Claro, quantas bandas tentaram chegar ao mesmo patamar? Quantas lutaram e ainda
lutam por isso e quantos sonhos, amizades e famílias desfeitas por uma
tentativa? Por uma chance, que algumas vezes nunca veio?
O
mundo pode ser um lugar bastante cruel às vezes, mostrando uma breve luz que
nunca seremos capazes de alcançar, ou que, para chegar levemente perto
precisaremos sacrificar muito e abrir mão de quase tudo. Ninguém disse que
seria fácil, mas com toda a certeza, em momento algum foi suposto que se
conseguiria sozinho.
Não
existe empresa de uma pessoa só (existem vendedores ambulantes e profissionais
liberais).
Não
existe família de uma pessoa só (existem pessoas que tem mais amigos que
parentes, pessoas órfãs mas não sozinhas e os completamente solitários que
vivem e perambulam pelo mundo).
Tudo,
da mínima partícula da matéria até as mais intrincadas complexas constelações,
galáxias e universos, faz parte e contém outros e outrem.
Um
infindável dominó universal, agindo e reagindo, exigindo nossas ações e
reflexões. Um Beatle um dia foi um mínimo óvulo e espermatozóide concomitantes
e perdidos. Há um sentido para isso, e não mero acaso. Não apenas caos.

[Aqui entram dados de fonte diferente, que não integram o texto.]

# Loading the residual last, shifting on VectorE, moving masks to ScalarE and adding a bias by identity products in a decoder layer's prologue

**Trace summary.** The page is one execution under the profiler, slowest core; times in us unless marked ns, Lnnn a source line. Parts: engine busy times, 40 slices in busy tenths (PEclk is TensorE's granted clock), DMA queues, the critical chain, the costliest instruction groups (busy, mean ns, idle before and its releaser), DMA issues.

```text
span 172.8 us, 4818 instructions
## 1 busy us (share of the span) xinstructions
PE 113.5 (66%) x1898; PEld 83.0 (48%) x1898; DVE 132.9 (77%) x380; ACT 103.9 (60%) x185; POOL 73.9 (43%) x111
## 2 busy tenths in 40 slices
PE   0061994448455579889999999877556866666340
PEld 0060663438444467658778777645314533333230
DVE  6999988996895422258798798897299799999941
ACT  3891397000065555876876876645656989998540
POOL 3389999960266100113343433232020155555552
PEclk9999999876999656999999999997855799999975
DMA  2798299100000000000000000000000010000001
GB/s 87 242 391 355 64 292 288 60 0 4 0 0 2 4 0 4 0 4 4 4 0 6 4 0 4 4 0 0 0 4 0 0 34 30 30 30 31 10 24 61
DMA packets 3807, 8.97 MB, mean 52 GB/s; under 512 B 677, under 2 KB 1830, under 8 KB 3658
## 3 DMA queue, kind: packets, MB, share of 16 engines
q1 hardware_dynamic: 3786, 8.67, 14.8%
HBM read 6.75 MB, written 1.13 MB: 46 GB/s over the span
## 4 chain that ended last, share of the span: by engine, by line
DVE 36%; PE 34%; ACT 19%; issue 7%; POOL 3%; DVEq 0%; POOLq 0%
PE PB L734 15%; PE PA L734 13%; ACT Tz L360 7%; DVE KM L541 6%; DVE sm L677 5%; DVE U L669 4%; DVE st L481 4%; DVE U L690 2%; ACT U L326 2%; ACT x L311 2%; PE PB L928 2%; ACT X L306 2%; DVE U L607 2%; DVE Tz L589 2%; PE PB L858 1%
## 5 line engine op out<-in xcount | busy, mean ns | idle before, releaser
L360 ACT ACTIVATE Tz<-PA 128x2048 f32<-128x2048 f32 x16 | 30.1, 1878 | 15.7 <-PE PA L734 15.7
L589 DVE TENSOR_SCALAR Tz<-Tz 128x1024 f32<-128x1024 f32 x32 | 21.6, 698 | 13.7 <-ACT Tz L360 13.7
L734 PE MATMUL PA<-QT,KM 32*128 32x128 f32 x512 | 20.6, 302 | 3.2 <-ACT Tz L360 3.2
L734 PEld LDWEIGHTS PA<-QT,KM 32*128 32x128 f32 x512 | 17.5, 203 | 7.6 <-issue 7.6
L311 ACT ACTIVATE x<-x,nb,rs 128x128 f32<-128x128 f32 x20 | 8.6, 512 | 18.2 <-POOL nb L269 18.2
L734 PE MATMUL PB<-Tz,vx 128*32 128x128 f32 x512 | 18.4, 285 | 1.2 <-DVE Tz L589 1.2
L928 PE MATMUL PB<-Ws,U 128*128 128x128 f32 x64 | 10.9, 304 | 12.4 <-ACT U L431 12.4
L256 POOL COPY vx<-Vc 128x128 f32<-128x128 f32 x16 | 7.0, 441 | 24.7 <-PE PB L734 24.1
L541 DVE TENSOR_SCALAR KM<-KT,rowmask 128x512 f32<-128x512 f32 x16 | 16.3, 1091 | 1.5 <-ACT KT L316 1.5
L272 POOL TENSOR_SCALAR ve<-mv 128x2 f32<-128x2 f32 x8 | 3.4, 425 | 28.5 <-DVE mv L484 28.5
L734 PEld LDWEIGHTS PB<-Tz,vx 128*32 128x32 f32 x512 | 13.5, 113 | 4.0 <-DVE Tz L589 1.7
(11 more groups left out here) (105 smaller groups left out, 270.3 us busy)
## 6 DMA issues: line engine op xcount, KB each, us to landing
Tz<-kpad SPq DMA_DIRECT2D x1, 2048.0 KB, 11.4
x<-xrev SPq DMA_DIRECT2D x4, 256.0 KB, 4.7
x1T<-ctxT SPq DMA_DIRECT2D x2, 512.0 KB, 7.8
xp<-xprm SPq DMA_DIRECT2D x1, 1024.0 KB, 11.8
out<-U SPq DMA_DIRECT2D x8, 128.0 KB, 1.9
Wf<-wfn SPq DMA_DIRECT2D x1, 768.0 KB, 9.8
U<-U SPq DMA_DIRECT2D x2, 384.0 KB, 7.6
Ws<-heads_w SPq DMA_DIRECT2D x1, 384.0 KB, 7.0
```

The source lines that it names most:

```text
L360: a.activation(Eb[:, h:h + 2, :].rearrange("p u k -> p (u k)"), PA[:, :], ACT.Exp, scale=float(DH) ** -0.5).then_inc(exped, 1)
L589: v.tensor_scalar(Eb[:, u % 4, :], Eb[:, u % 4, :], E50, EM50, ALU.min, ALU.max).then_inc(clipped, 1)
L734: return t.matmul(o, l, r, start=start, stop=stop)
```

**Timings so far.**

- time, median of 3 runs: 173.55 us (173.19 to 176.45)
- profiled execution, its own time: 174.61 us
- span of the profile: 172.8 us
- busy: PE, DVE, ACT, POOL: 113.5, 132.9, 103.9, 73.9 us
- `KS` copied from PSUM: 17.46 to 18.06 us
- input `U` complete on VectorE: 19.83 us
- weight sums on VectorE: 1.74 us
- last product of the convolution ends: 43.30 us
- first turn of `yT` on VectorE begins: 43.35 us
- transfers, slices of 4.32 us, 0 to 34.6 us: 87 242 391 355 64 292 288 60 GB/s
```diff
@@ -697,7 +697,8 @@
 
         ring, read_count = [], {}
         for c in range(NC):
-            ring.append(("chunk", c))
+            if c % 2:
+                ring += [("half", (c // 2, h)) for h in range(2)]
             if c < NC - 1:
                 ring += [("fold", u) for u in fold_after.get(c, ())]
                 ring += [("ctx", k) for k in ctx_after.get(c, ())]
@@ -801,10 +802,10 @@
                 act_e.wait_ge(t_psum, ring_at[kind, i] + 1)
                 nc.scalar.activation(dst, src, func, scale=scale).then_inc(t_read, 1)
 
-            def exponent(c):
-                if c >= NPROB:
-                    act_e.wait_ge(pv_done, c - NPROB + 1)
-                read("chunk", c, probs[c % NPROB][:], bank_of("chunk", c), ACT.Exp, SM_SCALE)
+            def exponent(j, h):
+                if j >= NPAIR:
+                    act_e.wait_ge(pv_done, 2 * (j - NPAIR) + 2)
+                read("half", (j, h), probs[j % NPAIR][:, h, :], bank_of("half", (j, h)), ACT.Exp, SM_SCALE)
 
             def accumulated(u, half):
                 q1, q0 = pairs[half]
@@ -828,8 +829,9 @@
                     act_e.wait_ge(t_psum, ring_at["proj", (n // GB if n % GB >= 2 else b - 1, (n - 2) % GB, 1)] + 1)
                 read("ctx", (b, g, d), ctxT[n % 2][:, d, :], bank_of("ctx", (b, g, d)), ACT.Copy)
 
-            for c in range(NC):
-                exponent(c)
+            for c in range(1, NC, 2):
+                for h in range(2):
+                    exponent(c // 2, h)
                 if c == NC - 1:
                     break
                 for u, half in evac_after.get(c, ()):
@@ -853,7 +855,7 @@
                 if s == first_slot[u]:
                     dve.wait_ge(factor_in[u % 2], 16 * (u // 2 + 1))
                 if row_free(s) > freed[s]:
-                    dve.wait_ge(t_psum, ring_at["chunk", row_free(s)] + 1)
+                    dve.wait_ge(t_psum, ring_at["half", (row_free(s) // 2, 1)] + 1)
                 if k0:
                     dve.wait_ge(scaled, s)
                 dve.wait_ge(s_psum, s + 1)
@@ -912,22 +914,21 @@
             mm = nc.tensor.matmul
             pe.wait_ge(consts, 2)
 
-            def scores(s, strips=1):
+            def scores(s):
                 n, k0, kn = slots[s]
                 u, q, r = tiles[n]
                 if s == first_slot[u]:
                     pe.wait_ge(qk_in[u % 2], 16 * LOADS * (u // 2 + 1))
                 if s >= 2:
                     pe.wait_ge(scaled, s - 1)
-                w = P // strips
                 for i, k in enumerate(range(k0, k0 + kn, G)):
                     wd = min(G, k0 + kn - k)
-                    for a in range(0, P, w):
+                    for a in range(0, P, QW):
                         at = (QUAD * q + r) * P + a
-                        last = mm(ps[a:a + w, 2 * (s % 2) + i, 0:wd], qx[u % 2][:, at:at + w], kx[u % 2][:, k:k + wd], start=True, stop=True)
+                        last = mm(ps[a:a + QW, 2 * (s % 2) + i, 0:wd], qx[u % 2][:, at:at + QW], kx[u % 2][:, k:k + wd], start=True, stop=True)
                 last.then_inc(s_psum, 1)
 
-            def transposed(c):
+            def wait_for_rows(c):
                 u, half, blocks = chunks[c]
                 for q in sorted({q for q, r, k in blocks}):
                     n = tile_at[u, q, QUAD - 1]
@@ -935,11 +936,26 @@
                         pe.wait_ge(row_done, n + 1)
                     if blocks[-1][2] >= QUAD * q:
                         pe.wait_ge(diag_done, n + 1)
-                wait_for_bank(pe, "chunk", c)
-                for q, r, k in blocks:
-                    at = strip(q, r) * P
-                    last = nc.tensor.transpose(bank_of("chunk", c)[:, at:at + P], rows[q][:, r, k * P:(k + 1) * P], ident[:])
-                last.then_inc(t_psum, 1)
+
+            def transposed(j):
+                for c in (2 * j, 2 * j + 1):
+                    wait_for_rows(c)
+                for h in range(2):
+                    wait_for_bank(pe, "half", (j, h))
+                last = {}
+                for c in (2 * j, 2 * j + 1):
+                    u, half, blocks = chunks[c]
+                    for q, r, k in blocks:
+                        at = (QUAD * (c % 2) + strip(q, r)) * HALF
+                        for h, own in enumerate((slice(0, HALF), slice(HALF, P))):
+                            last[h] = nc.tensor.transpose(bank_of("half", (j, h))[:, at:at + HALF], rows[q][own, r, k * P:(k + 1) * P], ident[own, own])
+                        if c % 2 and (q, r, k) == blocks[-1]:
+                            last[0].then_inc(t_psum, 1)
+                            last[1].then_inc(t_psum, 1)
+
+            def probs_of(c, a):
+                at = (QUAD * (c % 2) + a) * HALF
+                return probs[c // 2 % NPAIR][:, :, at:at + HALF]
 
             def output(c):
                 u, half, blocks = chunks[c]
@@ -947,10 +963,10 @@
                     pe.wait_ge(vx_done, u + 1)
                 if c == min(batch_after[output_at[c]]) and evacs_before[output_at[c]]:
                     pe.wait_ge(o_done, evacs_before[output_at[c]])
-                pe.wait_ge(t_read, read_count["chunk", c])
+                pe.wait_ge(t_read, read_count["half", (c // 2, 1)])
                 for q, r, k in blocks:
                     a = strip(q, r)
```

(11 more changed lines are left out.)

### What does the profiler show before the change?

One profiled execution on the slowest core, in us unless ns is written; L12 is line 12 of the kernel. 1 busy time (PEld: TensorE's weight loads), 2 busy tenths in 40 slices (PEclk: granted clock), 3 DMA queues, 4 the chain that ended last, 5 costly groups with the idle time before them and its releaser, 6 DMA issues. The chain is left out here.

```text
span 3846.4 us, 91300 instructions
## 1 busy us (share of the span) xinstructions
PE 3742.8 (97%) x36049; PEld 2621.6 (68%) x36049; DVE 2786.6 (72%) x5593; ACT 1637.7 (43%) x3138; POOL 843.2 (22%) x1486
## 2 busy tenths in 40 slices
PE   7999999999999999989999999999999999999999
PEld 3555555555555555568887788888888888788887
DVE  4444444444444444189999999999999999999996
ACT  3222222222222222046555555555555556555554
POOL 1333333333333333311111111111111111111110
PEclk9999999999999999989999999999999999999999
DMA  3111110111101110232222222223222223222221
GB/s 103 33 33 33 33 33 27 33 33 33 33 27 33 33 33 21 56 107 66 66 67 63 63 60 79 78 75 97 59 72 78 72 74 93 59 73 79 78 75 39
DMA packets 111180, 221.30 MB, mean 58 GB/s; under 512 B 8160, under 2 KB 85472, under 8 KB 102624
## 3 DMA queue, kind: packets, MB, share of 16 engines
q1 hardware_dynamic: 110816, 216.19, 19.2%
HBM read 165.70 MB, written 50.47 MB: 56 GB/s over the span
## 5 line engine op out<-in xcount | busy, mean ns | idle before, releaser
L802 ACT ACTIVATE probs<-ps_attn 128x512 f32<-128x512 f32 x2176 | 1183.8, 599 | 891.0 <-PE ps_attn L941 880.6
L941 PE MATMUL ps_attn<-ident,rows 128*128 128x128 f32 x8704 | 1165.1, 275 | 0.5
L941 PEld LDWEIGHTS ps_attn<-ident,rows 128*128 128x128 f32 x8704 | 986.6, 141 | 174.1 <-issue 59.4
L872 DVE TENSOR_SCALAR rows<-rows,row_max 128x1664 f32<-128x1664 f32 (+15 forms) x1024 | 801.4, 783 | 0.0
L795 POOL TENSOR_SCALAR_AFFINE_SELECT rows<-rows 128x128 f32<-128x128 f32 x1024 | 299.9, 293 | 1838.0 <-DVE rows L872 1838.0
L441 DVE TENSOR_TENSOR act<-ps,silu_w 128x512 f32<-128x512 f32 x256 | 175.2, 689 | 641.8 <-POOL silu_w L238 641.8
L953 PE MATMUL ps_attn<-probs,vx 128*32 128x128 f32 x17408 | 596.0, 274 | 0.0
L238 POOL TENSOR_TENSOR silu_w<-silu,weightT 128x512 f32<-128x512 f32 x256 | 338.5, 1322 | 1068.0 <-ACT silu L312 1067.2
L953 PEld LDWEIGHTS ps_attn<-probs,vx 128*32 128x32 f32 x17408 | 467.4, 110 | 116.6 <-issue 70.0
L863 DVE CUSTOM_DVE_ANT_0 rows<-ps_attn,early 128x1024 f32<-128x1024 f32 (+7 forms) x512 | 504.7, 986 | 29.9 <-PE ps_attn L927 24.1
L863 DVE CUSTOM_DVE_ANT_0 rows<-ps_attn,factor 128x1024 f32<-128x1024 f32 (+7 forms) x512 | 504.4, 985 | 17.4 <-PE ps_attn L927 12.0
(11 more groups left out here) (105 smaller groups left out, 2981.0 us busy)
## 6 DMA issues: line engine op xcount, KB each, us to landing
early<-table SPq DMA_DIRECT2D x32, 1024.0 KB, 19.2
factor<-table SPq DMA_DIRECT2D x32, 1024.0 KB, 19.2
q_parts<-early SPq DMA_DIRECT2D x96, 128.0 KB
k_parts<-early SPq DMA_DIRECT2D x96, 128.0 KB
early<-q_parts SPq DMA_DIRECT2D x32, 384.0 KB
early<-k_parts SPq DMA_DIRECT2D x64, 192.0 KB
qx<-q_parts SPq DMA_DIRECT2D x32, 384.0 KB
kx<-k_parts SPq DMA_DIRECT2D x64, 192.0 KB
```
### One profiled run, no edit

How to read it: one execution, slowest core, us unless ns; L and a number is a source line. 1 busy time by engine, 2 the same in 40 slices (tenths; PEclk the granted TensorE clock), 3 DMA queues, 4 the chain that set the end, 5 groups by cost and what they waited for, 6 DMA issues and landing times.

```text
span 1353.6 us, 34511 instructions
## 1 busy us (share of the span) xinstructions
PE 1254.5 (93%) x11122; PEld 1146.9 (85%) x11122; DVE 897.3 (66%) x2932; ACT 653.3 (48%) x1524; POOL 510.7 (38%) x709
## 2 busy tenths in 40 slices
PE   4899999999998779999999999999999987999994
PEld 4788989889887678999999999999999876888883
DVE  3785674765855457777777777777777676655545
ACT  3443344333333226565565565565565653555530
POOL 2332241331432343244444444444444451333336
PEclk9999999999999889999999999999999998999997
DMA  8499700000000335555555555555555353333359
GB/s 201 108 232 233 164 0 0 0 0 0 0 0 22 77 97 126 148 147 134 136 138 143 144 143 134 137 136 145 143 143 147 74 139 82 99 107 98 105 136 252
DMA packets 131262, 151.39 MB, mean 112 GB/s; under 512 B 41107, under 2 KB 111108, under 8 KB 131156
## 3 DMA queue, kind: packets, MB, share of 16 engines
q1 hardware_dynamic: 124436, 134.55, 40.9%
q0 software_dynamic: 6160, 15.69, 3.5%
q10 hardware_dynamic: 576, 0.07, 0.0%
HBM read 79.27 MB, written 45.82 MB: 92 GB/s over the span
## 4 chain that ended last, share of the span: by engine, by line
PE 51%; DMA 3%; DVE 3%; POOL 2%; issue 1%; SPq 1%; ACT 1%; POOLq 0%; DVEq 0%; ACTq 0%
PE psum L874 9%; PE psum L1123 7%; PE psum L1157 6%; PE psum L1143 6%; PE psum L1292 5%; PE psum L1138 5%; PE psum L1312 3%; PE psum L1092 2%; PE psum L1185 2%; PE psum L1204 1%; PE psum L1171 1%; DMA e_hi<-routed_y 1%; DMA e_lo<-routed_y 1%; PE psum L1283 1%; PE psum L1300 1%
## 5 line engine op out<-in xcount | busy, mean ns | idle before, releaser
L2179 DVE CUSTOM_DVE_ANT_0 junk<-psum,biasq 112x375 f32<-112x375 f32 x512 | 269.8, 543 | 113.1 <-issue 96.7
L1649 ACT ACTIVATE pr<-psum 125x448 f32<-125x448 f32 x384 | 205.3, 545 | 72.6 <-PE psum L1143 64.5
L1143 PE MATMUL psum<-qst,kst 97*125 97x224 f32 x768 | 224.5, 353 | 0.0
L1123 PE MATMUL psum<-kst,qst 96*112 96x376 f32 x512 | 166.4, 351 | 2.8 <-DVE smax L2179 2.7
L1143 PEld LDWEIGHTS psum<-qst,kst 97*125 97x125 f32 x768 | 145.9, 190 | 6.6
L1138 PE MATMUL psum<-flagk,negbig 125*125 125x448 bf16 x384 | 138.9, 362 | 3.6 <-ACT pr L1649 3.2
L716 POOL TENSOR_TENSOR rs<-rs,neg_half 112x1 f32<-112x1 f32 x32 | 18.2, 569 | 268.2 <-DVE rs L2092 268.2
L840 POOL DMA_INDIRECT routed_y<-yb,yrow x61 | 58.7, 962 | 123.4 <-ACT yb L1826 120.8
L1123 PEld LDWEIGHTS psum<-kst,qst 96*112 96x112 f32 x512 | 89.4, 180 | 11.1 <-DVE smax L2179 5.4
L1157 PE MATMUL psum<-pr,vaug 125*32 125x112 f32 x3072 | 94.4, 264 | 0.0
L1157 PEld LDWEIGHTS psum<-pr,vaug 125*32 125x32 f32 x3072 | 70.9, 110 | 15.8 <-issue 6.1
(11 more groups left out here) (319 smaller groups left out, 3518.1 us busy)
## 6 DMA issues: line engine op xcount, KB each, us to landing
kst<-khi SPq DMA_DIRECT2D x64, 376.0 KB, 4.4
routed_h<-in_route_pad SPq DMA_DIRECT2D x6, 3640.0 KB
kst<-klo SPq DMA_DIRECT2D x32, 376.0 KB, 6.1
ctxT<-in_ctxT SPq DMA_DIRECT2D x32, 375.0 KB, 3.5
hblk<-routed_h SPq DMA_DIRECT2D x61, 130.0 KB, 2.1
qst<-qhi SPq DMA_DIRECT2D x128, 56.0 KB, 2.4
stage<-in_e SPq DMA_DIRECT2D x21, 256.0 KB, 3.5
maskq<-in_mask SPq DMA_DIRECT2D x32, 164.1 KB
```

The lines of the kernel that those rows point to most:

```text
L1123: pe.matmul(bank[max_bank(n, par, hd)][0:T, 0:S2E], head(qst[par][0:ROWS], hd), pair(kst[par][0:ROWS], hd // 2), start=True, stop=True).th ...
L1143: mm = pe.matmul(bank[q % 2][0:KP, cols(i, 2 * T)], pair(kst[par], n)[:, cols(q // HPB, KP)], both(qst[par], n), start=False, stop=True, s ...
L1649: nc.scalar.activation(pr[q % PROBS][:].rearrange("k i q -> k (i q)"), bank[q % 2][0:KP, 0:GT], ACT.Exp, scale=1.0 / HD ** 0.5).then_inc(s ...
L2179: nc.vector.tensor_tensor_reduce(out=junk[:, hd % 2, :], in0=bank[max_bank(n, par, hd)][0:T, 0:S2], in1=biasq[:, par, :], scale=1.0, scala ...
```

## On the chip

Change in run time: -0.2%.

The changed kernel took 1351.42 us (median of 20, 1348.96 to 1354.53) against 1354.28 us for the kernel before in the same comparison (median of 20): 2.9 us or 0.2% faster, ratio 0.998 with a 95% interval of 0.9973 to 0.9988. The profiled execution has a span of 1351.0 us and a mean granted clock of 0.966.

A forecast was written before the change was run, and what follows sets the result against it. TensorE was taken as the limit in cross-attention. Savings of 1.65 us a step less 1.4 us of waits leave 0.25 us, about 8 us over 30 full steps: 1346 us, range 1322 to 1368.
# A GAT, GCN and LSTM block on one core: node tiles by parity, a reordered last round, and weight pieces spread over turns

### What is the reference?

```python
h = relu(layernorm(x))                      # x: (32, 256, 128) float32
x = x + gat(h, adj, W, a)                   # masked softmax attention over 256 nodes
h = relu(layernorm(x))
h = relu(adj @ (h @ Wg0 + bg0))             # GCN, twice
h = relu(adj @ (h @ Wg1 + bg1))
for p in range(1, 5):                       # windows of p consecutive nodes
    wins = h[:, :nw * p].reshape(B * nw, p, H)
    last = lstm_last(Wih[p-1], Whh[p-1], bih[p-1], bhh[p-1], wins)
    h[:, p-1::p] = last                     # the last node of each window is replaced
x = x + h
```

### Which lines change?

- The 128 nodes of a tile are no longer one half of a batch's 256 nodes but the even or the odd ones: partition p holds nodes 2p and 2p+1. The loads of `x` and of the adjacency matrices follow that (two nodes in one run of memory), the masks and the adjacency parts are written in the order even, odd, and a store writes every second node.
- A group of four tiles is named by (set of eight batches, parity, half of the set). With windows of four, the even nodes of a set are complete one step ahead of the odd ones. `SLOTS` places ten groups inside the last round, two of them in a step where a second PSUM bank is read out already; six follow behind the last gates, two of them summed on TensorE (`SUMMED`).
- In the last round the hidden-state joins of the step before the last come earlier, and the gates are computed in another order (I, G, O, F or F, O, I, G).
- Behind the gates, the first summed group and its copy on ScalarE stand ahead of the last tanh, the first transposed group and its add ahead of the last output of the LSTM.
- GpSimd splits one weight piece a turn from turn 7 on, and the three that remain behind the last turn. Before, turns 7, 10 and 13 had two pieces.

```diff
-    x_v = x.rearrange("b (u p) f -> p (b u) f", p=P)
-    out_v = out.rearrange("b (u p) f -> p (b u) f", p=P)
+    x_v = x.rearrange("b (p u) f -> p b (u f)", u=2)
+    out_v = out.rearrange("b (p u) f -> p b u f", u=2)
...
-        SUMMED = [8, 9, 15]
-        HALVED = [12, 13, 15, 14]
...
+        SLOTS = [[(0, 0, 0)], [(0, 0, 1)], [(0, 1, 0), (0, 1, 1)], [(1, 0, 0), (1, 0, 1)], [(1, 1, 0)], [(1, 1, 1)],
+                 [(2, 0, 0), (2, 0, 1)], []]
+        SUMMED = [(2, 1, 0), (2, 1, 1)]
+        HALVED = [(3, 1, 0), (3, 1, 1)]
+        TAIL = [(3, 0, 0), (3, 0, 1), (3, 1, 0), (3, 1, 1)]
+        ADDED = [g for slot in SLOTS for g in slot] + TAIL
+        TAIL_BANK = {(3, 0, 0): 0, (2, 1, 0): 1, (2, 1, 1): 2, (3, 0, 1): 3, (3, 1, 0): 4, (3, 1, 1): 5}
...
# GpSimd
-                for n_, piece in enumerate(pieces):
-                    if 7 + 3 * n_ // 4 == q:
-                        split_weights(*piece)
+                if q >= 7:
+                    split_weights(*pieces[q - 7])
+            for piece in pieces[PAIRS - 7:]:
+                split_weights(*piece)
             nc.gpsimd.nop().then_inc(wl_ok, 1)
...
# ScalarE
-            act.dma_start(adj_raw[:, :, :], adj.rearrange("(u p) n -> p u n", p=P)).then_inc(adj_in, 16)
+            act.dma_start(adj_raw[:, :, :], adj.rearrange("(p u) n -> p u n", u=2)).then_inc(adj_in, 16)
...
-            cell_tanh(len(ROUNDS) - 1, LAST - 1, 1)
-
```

Buscar nosso destino é parte do que nos faz
humanos, e buscar razão e racionalidade parte do que nos faz inteligentes.
***
Concentrado
em meio a minha papelada, e com a cabeça a mil, mal ouço o telefone tocar.
Talvez eu tenha deixado fora do gancho por alguns momentos, ou eu realmente
tenha abaixado o volume de toque propositadamente. Pouco importa. Atendo, e, do
outro lado da linha, Verônica me convida ao almoço, levemente preocupada com
meu estado depois da outra noite. Acabo aceitando, meio sem compreender porque.
Quer dizer, se estivesse solteiro, sem dúvida alguma... Quer dizer, com toda a
certeza eu que estaria ligando para ela, mas com toda a situação com a Marina
e...
Bem...
É estranho... Bem estranho. Eu me sinto como que querendo me justificar, de que
não estive errado, de que agi por medo ou.
Não.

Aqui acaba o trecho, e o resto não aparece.